– Ни за что! – прозвучало коротко и ясно.
Вот так. Впрочем, ничего иного он не ожидал, да и большинство из присутствующих тоже. Однако свой долг он исполнит до конца:
– Вы отдаете себе отчет, мой мальчик, что последствия от вашего решения могут быть самыми э‑э‑э… плачевны ми? В Новом мире очень трудно прижиться существу, не обладающему достаточной расположенностью к обучению. Конечно, никто не станет прибегать к принуждению, но все же подумайте еще раз.
– Уже подумал. Вы просто не знаете мою Анику – она добрая и любит меня! А я люблю ее! И потом. Я мог бы сам ее учить. Постепенно и не спеша. Она привыкнет, я ручаюсь! – мальчик говорил с отчаянием и взахлеб, и было ясно, как божий свет, что никому он не отдаст свою подругу, пусть даже ему придется умереть за нее.
Игнатий Христофорович обернулся на госпожу Понс, в свою очередь, Альда ответила ему пристальным взглядом. Затем размеренно произнесла:
– Пусть будет так, как он хочет. Но ты не хуже меня знаешь, Игнатий, чем это кончится рано или поздно, – и с сожалением покачала пышно причесанной головой.
О, он знал! Год‑другой несчастный юноша будет маяться со своей любовью, которая и не любовь вовсе, но лишь воспоминания о его прошлой, канувшей в небытие жизни. Ничему и никогда он не выучит это бедное существо, чуждое самой сути Нового мира. Разве некоторой степени подражания. А потом он устанет от ненужных ему забот. И тогда – или‑или. Или до конца небольшого срока, отпущенного его подруге, останется преданным даже не ей, но собственной детской наивности, как человек чести. Или вернет ее обратно в любой подходящий поселок и постарается избавиться от чувства неизгладимой вины. Что хуже – еще неизвестно. Добра тут нет и не может быть, потому что особь из клетки и человек подлинной свободы несовместимы ни в какие века и ни при каких благоприятных стечениях. Но и отнять подругу – невозможный поступок, мальчик этого не простит. Придется уступить. И как гордо берет он на себя ответственность за нее, не понимая разумом, на что идет. Объяснять бесполезно, потому что поэт и влюблен. А благородство влюбленных поэтов – порыв худшего толка, потому что неисцелим.
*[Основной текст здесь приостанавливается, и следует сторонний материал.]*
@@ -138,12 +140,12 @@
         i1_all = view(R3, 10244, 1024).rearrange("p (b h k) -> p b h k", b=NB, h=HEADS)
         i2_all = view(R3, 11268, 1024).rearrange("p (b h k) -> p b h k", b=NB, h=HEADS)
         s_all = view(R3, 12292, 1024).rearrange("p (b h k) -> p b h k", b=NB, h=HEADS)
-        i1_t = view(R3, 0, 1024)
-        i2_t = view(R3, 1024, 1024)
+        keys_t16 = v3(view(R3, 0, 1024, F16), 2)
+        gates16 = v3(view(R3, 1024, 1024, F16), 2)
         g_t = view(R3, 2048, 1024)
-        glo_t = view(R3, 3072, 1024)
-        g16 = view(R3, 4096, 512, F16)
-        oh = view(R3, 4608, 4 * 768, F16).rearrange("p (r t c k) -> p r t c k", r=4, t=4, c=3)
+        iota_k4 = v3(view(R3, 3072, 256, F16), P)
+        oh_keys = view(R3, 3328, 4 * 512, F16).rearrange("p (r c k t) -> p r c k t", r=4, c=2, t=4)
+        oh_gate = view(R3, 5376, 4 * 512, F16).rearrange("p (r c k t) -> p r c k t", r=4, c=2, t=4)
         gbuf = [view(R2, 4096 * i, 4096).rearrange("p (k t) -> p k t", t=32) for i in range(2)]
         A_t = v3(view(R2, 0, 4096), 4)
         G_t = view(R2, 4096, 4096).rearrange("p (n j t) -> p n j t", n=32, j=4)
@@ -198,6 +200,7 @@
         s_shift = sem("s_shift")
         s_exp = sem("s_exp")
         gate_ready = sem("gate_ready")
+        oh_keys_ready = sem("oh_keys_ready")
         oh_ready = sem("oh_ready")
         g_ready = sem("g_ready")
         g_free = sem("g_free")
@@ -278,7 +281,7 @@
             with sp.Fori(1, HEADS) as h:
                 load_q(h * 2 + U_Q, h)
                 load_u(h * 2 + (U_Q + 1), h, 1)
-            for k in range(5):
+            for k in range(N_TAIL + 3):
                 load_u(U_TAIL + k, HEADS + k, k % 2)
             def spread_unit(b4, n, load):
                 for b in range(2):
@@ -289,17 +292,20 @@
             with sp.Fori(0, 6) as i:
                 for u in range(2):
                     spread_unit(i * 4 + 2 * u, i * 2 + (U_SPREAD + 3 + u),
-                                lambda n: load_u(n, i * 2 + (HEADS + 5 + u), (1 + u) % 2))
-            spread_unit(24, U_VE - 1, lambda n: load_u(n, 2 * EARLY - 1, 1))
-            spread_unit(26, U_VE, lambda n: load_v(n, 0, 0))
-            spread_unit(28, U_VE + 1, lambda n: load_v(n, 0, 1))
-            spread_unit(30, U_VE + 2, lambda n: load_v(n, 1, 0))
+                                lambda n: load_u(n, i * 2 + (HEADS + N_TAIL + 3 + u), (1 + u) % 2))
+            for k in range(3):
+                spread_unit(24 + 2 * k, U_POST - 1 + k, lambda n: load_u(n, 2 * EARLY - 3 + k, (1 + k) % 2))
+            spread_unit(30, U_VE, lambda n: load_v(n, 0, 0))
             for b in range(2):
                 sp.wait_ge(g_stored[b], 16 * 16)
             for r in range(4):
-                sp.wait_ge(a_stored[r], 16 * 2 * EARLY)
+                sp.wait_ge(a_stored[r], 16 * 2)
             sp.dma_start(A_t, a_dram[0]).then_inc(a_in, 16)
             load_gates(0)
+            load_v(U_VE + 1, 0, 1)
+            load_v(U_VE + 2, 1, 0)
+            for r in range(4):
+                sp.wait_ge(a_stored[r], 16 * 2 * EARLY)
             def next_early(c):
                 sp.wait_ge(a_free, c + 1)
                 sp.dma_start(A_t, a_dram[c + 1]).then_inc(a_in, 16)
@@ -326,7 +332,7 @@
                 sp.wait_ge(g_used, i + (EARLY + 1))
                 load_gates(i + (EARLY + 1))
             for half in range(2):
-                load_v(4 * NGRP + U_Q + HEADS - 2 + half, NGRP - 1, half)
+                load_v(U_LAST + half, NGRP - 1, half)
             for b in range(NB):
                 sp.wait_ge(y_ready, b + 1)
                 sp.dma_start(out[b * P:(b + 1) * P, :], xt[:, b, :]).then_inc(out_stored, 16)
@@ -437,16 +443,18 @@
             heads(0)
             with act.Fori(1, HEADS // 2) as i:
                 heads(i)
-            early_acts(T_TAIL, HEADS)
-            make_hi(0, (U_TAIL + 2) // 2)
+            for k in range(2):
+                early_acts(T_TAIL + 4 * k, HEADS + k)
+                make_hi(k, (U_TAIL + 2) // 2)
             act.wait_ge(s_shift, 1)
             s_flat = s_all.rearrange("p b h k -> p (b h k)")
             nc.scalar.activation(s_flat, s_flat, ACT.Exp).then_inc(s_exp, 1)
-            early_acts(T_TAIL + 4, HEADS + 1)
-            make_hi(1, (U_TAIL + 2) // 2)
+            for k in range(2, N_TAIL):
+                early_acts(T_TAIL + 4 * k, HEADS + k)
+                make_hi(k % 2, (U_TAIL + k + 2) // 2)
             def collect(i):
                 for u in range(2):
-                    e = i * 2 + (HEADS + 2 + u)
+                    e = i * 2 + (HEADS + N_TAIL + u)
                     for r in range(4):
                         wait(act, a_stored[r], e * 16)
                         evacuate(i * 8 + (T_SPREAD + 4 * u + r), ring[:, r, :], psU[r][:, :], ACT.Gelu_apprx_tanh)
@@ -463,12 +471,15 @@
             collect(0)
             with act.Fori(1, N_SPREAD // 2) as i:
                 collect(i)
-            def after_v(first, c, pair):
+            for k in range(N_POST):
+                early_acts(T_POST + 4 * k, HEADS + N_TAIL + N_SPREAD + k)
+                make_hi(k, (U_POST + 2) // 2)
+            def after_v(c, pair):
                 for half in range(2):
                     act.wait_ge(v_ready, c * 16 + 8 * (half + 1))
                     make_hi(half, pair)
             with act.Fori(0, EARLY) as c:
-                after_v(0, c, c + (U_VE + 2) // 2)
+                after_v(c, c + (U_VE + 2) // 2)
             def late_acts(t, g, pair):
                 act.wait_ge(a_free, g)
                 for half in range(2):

– Если можно, мы бы хотели все вместе поселиться здесь, в «Монаде», – мальчик опять заговорил, на этот раз просительно, и отчего‑то сделался бледным, как предрассветная тень. – Я и Аника, и вместе с нами… Фавн.
– Можно, конечно, – поспешно согласилась госпожа Понс. – В Новом мире каждый живет где ему угодно при условии, что не помешает другому. Поскольку теперь у виллы «Монада» нет больше хозяина, то лично я не вижу никаких к тому препятствий. Но в отношении Ромена Драгутина, которого вы называете Фавном, решение будет принято не сразу. Сперва необходимо провести одну небольшую процедуру, ибо мы не вправе поступать в случае с ним, как заблагорассудится.